I've been trying to train my model for the past few days, but each time no matter what I try, I get the same issue. My accuracy starts low and reaches above 90% within the first epoch, but validation at the end of each epoch comes out as anywhere between 20-50%, and testing the model predictions is accurate with some classes but completely wrong for most. My dataset has 20000 images, 2000 per class, and 100 testing images(can get more if necessary). I would greatly appreciate any input any of you have, as I am quite new to machine learning as a whole and I do not completely understand everything that goes into this.
I've looked at several posts and articles online describing similar issues and their fixes, whether it be defining activations as their own layers rather than parameters, adding in batch normalization layers and changing their momentums, trying several different optimizers and learning rates, different sizes of datasets, using a custom initializer, and even completely changing the structure of my model. Nothing works.
Here is the main part of the network:
model = Sequential()
initializer = keras.initializers.he_normal(seed=None)
model.add(Conv2D(64, (3, 3), padding='same', use_bias=False, kernel_initializer=initializer, input_shape=x_train.shape[1:]))
model.add(BatchNormalization())
model.add(Activation('relu'))
model.add(Conv2D(64, (3, 3), padding='same', use_bias=False, kernel_initializer=initializer))
model.add(BatchNormalization())
model.add(Activation('relu'))
model.add(MaxPooling2D(pool_size=(2, 2)))
model.add(Conv2D(128, (3, 3), padding='same', use_bias=False, kernel_initializer=initializer))
model.add(BatchNormalization())
model.add(Activation('relu'))
model.add(Conv2D(128, (3, 3), padding='same', use_bias=False, kernel_initializer=initializer))
model.add(BatchNormalization())
model.add(Activation('relu'))
model.add(Dropout(0.2))
model.add(MaxPooling2D(pool_size=(2, 2)))
model.add(Conv2D(256, (3, 3), padding='same', use_bias=False, kernel_initializer=initializer))
model.add(BatchNormalization())
model.add(Activation('relu'))
model.add(Conv2D(256, (3, 3), padding='same', use_bias=False, kernel_initializer=initializer))
model.add(BatchNormalization())
model.add(Activation('relu'))
model.add(Dropout(0.2))
model.add(MaxPooling2D(pool_size=(2, 2)))
model.add(Flatten())
model.add(Dense(2048, use_bias=False, kernel_initializer=initializer))

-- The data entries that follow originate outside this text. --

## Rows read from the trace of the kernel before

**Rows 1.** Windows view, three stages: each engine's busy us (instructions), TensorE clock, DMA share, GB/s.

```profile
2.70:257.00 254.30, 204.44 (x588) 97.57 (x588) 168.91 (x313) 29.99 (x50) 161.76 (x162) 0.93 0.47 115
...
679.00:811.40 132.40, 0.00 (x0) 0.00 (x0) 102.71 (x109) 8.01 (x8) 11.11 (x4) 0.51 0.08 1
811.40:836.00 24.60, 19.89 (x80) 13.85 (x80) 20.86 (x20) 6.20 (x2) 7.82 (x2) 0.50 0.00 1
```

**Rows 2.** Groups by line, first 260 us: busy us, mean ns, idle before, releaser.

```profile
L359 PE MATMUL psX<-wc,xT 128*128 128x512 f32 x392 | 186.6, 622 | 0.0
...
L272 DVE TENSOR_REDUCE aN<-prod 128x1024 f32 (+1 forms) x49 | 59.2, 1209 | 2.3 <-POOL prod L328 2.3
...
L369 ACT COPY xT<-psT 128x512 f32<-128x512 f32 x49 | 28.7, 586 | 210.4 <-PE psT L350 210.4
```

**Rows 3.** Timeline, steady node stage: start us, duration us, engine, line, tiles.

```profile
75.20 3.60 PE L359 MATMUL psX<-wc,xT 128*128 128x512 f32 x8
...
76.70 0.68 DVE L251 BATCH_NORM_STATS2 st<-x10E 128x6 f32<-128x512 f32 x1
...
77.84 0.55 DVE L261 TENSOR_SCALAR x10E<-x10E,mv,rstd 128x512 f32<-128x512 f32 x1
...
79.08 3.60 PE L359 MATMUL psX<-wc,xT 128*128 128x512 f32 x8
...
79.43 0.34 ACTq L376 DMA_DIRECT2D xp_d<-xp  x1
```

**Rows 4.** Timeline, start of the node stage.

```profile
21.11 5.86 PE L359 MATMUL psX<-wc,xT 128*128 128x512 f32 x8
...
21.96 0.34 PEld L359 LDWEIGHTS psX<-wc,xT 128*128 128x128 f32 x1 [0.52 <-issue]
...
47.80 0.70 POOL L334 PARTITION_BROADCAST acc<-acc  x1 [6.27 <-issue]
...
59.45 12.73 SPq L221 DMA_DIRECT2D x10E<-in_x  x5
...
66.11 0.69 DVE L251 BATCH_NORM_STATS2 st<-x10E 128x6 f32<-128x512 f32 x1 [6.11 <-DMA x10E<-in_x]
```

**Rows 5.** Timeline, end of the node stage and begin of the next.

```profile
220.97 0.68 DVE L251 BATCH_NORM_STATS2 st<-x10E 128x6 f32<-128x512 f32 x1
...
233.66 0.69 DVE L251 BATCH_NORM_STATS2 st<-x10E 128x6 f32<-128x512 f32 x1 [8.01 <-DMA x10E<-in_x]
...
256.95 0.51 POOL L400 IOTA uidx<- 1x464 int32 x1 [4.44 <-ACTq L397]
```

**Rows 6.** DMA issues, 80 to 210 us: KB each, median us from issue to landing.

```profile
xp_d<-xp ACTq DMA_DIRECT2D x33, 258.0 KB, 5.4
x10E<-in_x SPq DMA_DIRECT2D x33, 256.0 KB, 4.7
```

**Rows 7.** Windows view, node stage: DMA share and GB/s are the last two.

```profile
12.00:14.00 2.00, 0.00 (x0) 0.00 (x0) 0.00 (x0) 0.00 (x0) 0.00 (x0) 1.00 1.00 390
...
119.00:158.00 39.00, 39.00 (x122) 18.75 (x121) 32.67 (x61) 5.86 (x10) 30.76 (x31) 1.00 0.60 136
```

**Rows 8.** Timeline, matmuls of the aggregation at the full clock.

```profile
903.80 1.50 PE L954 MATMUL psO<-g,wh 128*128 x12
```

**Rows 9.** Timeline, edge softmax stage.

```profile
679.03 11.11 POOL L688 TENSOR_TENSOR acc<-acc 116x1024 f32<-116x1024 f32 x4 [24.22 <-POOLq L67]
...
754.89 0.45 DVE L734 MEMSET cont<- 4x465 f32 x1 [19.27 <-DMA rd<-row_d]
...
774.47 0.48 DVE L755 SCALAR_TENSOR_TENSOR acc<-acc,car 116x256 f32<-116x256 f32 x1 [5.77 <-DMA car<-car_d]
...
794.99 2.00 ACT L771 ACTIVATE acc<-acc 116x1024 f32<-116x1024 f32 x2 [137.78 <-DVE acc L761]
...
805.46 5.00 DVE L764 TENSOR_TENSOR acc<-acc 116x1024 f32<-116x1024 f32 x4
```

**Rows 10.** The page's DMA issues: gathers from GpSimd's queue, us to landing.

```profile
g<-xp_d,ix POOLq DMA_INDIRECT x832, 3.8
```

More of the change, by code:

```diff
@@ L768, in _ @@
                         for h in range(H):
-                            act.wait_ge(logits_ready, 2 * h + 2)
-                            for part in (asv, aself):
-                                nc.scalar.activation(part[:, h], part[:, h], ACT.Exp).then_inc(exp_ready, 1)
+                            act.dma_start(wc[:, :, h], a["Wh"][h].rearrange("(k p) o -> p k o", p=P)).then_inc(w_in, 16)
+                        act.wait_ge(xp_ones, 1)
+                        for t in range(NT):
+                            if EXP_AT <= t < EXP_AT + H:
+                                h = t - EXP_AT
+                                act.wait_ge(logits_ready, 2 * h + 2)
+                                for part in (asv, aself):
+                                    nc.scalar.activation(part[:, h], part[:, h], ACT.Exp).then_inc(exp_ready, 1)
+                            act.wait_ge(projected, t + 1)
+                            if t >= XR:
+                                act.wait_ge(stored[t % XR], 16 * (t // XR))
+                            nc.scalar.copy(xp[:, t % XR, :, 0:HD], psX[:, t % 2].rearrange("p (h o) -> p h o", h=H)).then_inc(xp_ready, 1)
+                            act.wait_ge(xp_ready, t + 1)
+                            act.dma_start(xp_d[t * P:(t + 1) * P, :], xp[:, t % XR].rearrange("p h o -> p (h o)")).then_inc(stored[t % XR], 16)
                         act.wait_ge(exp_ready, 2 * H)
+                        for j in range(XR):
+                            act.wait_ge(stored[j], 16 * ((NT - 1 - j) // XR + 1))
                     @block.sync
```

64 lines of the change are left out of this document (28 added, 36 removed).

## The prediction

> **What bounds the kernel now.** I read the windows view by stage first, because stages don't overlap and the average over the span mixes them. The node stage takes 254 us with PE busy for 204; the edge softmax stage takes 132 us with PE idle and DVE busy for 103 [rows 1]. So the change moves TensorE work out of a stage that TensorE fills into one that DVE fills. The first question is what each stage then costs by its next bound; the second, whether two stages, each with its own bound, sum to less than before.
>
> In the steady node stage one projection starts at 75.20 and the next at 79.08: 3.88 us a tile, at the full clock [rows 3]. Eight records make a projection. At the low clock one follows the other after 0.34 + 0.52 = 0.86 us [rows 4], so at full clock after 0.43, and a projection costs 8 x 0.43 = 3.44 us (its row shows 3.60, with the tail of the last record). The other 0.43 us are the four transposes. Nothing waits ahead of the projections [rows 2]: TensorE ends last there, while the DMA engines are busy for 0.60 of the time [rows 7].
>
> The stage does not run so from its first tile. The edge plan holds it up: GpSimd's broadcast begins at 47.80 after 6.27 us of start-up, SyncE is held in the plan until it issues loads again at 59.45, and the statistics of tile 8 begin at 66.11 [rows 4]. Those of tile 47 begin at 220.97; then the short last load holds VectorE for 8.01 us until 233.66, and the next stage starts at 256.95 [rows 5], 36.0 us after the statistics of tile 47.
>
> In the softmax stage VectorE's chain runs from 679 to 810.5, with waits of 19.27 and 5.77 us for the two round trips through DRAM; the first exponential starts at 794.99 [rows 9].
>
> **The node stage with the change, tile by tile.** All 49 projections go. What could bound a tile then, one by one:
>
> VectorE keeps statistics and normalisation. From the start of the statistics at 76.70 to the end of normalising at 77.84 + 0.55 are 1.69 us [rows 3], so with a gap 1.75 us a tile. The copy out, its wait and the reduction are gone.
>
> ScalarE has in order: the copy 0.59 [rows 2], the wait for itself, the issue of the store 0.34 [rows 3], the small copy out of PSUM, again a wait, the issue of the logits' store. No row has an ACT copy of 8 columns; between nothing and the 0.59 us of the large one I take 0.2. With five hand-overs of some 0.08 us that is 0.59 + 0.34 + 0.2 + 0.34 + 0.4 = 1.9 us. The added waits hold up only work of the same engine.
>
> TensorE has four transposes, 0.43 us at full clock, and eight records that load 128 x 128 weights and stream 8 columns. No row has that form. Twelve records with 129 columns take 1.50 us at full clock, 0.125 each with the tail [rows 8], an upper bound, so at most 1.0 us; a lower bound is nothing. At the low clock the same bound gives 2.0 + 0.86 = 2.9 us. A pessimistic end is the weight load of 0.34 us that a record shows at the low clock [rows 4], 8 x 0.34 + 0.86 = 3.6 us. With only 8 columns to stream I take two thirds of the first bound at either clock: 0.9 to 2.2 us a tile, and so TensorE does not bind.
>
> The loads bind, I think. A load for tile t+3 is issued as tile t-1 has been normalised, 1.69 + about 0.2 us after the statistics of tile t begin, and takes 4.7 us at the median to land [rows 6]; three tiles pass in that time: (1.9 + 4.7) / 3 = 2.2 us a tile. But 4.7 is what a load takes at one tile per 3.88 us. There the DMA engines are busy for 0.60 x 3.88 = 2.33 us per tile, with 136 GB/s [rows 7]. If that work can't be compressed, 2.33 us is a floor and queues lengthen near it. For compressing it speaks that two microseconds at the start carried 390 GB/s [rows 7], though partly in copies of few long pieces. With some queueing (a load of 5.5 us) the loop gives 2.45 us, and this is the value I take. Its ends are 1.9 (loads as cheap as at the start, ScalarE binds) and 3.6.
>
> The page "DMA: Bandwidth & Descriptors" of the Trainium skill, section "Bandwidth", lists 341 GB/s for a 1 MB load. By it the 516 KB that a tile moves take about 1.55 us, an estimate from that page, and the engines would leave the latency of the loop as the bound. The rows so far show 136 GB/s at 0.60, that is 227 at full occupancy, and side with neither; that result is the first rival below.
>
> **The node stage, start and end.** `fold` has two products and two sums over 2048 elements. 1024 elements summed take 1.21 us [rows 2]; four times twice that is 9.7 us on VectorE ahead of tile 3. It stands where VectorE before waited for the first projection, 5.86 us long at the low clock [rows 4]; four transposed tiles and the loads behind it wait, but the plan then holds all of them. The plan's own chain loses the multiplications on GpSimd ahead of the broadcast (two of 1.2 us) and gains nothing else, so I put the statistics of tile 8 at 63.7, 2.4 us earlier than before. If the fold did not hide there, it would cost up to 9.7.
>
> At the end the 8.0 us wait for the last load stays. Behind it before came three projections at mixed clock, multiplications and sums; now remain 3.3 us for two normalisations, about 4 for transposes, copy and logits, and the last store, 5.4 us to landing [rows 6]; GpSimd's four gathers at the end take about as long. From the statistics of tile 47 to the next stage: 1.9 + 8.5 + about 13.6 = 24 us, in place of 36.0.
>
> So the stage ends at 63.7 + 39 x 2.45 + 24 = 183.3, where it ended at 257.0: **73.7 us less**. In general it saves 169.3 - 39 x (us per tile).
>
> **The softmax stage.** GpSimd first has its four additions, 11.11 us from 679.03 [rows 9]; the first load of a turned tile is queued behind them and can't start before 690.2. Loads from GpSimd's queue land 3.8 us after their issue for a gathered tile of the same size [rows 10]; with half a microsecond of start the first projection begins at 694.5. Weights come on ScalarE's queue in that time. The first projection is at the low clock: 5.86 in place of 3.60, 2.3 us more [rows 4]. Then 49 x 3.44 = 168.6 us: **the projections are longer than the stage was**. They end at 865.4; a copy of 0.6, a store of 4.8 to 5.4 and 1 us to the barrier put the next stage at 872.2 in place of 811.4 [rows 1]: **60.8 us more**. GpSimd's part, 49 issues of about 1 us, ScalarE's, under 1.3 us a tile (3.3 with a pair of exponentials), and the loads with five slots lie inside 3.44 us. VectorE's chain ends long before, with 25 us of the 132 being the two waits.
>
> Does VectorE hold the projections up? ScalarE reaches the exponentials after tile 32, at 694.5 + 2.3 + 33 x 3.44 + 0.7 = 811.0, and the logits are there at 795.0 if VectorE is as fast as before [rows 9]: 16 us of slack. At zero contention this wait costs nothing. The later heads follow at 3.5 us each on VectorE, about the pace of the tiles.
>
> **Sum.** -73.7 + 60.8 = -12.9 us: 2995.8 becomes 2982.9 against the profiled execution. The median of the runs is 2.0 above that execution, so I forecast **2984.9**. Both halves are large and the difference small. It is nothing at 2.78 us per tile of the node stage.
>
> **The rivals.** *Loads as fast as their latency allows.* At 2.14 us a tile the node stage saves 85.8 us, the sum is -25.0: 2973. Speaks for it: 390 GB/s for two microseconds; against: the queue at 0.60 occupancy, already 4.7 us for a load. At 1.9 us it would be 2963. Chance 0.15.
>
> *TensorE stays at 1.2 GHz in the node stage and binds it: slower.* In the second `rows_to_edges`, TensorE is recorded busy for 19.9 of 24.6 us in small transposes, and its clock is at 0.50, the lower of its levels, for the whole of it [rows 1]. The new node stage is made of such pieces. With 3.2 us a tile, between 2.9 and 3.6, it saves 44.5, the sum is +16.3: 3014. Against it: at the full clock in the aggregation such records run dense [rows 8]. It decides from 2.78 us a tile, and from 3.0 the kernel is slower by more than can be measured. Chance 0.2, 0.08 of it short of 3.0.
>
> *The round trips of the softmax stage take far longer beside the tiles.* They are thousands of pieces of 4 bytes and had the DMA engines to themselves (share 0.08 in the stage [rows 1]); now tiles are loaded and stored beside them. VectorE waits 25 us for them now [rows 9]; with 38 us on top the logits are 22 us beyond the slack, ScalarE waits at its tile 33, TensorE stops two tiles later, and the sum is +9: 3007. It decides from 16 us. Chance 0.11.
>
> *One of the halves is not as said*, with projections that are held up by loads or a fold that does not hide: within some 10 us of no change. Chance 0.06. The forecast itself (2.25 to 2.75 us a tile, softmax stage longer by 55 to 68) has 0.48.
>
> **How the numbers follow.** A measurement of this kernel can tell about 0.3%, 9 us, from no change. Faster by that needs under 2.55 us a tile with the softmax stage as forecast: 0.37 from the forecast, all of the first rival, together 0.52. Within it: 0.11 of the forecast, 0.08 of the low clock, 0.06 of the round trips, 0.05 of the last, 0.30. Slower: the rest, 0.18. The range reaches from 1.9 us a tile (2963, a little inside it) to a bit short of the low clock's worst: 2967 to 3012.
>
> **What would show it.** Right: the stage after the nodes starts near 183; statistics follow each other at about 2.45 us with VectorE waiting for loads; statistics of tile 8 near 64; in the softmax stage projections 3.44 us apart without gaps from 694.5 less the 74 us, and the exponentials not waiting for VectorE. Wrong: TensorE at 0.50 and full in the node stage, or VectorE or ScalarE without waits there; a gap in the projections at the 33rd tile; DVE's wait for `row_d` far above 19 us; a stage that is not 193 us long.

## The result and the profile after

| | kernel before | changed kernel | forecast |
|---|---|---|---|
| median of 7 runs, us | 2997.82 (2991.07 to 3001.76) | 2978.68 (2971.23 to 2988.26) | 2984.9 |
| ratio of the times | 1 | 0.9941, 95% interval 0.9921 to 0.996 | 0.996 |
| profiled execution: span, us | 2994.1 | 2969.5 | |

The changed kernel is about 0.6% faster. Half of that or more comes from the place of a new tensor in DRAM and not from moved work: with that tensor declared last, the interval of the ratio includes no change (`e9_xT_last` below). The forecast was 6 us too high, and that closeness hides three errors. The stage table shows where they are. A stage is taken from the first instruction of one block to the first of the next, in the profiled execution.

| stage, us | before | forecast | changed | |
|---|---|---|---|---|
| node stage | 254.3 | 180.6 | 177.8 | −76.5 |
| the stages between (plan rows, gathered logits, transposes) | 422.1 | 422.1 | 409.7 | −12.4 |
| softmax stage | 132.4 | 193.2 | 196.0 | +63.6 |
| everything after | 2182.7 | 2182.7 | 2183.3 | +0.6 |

model.add(BatchNormalization())
model.add(Activation('relu'))
model.add(Dropout(0.4))
model.add(Dense(num_classes, use_bias=False))
model.add(BatchNormalization())
model.add(Activation('softmax'))
model.compile(loss='categorical_crossentropy', optimizer=keras.optimizers.Adam(lr=0.00005), metrics=['accuracy'])
# train the model
if not testing_mode:
model.fit(x_train, y_train, epochs=epochs, batch_size=batch_size, shuffle=True, validation_data=(x_test, y_test))
scores = model.evaluate(x_test, y_test, verbose=0)
print('Test loss:', scores[0])
print('Test accuracy:', scores[1])
Here is the last few batches of an epoch and its validation at the end:
19776/20000 [============================>.] - ETA: 25s - loss: 0.4859 - acc: 0.9707
19840/20000 [============================>.] - ETA: 18s - loss: 0.4855 - acc: 0.9708
19904/20000 [============================>.] - ETA: 11s - loss: 0.4851 - acc: 0.9709
19968/20000 [============================>.] - ETA: 3s - loss: 0.4848 - acc: 0.9710
20000/20000 [==============================] - 2323s 116ms/step - loss: 0.4848 - acc: 0.9710 - val_loss: 1.9185 - val_acc: 0.5000
Edit: I've been told to add more info about my dataset. I am training on this dataset with 10 classes of different hand gestures. Each image is preprocessed to be 128x128 and grayscale, and my 100-image testing set is 10 images taken from every class in the training set. I know it's better to get data that's separate from the training set for testing, but I wasn't sure if deleting images from the training set was a good idea. This is also one of the reasons why I think this issue is strange, because if the model is overfitting onto the training data, then why is the accuracy so low when faced with data it has already seen? Let me know if you need any more information.